Last year for mother's day I went all out. Her friend had died two months before, I got an unexpected £500. So I took her to a spa, then out to a three course meal and got her a giant bouquet. It cost a lot more than I was planning to pay as I didn't intend for it to be three course but I got carried away.

She has spoken about this all year.

I was a guest a panel last week and received the most lovely hamper as a thank you. It's from a social enterprise, it's full of sustainable products and is really really lovely, every product has an interesting story.

I was about to tuck into it myself but then I had the idea to regift it to mum but obviously she wouldn't know it was a regift.

But it's not the same as a £150 spa day and £150 dinner.

I looked up the brand online and I couldn't find the exact one so I think it was a build your own hamper and I guess around £50.

I wouldn't give her a gift I thought she wouldn't like.

If she wasn't comparing to last year it would have gone down really well.
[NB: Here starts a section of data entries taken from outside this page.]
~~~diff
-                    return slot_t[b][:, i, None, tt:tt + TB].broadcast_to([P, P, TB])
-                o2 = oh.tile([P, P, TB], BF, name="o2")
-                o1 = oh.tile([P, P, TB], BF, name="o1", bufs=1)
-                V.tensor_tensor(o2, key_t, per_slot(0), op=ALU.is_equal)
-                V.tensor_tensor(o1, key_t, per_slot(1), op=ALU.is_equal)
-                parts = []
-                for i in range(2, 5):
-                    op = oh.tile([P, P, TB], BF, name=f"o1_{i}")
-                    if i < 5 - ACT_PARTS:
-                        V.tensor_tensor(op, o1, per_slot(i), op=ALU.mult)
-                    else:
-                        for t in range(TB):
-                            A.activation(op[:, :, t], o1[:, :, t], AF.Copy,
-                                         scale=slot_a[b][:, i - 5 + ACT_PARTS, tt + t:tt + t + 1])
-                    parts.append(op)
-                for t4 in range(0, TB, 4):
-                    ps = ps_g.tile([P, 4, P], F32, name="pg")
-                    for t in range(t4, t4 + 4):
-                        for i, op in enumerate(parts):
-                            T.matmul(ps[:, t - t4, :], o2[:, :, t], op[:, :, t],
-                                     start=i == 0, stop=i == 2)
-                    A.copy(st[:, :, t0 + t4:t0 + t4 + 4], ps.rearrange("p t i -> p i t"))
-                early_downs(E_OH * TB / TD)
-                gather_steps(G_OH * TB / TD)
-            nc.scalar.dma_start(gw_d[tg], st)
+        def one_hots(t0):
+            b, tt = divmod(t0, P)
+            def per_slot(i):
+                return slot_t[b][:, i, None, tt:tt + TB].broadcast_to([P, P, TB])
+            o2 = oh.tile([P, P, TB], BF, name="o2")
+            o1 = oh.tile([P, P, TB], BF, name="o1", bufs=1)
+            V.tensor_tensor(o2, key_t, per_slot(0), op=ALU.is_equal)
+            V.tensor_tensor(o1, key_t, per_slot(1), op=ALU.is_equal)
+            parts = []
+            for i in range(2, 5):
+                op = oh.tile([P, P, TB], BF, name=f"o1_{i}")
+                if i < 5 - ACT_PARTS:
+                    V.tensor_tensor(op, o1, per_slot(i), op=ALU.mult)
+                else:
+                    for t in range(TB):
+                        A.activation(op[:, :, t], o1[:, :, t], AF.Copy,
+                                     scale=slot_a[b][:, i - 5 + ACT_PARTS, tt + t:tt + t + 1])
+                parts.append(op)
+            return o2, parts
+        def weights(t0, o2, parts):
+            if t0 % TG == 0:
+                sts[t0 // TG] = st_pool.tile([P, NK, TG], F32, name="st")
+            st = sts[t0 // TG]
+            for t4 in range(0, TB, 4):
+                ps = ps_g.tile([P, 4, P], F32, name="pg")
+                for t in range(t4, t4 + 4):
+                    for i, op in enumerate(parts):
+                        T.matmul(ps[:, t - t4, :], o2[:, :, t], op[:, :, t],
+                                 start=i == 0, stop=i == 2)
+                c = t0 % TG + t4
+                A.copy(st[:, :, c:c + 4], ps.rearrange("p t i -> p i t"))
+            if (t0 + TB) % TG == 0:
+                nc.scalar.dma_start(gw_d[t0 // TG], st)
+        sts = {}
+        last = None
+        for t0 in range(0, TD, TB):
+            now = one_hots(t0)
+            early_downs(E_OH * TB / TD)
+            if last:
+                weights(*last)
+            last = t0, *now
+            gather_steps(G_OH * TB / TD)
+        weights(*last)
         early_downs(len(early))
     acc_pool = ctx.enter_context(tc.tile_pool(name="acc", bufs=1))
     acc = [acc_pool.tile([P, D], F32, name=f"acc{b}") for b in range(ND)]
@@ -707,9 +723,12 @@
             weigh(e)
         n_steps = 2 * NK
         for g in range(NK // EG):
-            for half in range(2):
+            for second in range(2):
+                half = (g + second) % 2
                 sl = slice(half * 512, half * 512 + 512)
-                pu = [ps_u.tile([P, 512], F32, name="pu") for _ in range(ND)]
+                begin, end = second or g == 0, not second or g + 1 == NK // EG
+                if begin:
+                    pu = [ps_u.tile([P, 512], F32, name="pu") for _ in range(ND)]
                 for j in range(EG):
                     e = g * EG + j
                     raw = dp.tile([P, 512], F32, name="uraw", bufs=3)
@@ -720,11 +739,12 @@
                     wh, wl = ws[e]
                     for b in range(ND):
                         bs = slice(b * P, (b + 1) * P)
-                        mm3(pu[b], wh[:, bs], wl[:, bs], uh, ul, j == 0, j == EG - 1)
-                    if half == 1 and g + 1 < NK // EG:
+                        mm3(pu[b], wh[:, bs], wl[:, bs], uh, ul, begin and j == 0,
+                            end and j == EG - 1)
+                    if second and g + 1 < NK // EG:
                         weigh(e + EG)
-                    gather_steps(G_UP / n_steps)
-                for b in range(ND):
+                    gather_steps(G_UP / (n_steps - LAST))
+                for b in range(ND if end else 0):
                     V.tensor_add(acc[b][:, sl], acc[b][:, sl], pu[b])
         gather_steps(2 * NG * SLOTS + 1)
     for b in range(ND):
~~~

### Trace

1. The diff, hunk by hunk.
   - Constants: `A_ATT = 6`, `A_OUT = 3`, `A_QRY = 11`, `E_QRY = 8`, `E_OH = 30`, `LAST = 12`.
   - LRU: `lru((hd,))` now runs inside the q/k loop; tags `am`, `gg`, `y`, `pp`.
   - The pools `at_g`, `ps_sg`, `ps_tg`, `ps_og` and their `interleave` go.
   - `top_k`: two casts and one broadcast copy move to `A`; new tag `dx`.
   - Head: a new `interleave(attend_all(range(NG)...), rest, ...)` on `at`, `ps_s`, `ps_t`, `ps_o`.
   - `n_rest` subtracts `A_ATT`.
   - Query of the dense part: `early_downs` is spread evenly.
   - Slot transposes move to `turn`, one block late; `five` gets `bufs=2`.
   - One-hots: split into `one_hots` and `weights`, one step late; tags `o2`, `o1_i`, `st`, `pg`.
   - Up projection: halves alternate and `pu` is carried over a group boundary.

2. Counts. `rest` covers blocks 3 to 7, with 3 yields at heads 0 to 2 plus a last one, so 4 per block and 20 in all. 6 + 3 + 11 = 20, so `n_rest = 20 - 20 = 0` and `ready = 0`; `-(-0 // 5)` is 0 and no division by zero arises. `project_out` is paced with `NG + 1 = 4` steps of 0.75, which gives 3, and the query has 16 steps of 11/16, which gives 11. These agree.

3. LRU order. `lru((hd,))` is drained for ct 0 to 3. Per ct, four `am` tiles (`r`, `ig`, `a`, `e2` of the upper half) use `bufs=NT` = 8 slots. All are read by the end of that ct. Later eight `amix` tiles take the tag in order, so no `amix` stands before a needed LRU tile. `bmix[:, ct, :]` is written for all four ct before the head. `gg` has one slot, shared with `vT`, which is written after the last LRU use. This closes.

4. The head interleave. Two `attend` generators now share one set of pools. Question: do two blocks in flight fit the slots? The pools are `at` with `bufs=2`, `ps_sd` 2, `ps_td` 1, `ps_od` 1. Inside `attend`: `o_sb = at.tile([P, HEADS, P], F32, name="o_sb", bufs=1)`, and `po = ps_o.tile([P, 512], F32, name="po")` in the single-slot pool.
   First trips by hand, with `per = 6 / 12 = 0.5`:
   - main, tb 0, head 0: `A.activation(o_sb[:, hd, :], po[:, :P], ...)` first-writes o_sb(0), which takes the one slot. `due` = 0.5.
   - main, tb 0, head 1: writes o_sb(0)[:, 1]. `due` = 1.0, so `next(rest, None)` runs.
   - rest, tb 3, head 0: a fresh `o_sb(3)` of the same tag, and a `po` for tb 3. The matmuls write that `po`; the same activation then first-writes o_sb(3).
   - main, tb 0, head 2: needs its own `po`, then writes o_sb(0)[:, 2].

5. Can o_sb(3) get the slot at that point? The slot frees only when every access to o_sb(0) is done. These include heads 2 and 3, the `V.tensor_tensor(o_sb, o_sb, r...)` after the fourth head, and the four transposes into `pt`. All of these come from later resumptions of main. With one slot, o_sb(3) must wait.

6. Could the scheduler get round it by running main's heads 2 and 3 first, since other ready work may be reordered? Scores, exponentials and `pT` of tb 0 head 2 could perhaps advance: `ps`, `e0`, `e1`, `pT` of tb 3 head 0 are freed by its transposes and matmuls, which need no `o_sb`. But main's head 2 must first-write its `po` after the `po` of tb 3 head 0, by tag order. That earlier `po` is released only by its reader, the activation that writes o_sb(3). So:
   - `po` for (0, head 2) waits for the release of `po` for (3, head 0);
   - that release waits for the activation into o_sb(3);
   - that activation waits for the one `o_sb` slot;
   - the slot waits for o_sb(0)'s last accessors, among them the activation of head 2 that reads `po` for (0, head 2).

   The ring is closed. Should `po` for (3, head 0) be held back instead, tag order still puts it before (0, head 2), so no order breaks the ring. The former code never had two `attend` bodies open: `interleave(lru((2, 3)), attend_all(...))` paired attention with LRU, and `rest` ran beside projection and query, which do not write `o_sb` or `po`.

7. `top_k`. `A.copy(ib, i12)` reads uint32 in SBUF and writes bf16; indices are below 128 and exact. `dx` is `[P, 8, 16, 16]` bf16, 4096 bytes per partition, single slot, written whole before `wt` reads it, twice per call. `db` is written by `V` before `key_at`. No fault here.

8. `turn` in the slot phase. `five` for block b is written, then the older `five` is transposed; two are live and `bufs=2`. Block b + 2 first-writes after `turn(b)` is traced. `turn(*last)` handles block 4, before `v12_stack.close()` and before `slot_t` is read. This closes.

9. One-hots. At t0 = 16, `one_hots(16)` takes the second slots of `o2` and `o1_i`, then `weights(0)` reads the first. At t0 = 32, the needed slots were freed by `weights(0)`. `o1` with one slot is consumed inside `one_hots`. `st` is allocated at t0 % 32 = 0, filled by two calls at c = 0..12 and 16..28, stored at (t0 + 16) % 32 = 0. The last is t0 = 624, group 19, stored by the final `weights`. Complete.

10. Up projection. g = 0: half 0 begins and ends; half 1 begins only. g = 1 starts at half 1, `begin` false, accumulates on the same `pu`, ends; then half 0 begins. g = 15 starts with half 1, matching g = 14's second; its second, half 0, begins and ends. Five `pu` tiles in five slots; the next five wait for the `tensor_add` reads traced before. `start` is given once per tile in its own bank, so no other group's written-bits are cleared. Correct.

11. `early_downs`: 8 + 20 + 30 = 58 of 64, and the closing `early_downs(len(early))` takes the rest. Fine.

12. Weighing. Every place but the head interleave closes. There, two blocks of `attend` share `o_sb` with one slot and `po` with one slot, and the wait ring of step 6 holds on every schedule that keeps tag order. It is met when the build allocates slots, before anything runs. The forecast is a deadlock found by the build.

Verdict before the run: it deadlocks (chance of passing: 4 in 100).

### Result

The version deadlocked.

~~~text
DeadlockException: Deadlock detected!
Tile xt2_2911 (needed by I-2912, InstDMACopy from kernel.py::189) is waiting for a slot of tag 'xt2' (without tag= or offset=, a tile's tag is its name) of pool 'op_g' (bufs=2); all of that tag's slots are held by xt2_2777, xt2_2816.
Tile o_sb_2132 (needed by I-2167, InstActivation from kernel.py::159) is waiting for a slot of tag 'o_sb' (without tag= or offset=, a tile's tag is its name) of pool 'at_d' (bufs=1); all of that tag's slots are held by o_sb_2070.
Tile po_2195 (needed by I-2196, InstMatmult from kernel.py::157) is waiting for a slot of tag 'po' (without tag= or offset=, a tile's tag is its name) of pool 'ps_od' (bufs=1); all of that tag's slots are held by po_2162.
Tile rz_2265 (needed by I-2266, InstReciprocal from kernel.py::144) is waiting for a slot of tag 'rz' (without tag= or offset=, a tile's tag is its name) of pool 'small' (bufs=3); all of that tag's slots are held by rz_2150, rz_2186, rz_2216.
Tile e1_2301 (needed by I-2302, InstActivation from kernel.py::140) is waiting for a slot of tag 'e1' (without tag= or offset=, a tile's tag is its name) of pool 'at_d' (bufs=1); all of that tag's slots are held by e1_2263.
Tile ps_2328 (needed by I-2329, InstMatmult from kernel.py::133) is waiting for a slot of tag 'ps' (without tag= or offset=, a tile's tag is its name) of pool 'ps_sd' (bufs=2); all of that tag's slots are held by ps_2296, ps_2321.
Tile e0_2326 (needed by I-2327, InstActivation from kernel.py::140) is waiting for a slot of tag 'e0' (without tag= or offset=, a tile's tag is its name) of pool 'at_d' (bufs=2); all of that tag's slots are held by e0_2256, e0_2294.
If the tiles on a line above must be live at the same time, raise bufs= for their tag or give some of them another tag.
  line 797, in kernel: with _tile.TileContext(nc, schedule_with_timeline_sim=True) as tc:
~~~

It's not that she would dislike the gift, just that she would be expecting more.

She messaged this morning saying how much she loved Mother's Day last year and how special it made her feel. I know this is a hint and I feel so rubbish.

I have to be careful with mum because if I do something like offer to cook her dinner she will say 'let's just go out to eat'.

AIBU to give her this gift?

Give her the hamper. If that’s not enough for her then her attitude to “ gifts” is all wrong. explain nothing. Just hand it over and I’m sure, thinking as a mum myself, she would be very grateful. Next year will be easier as her expectations will be much less.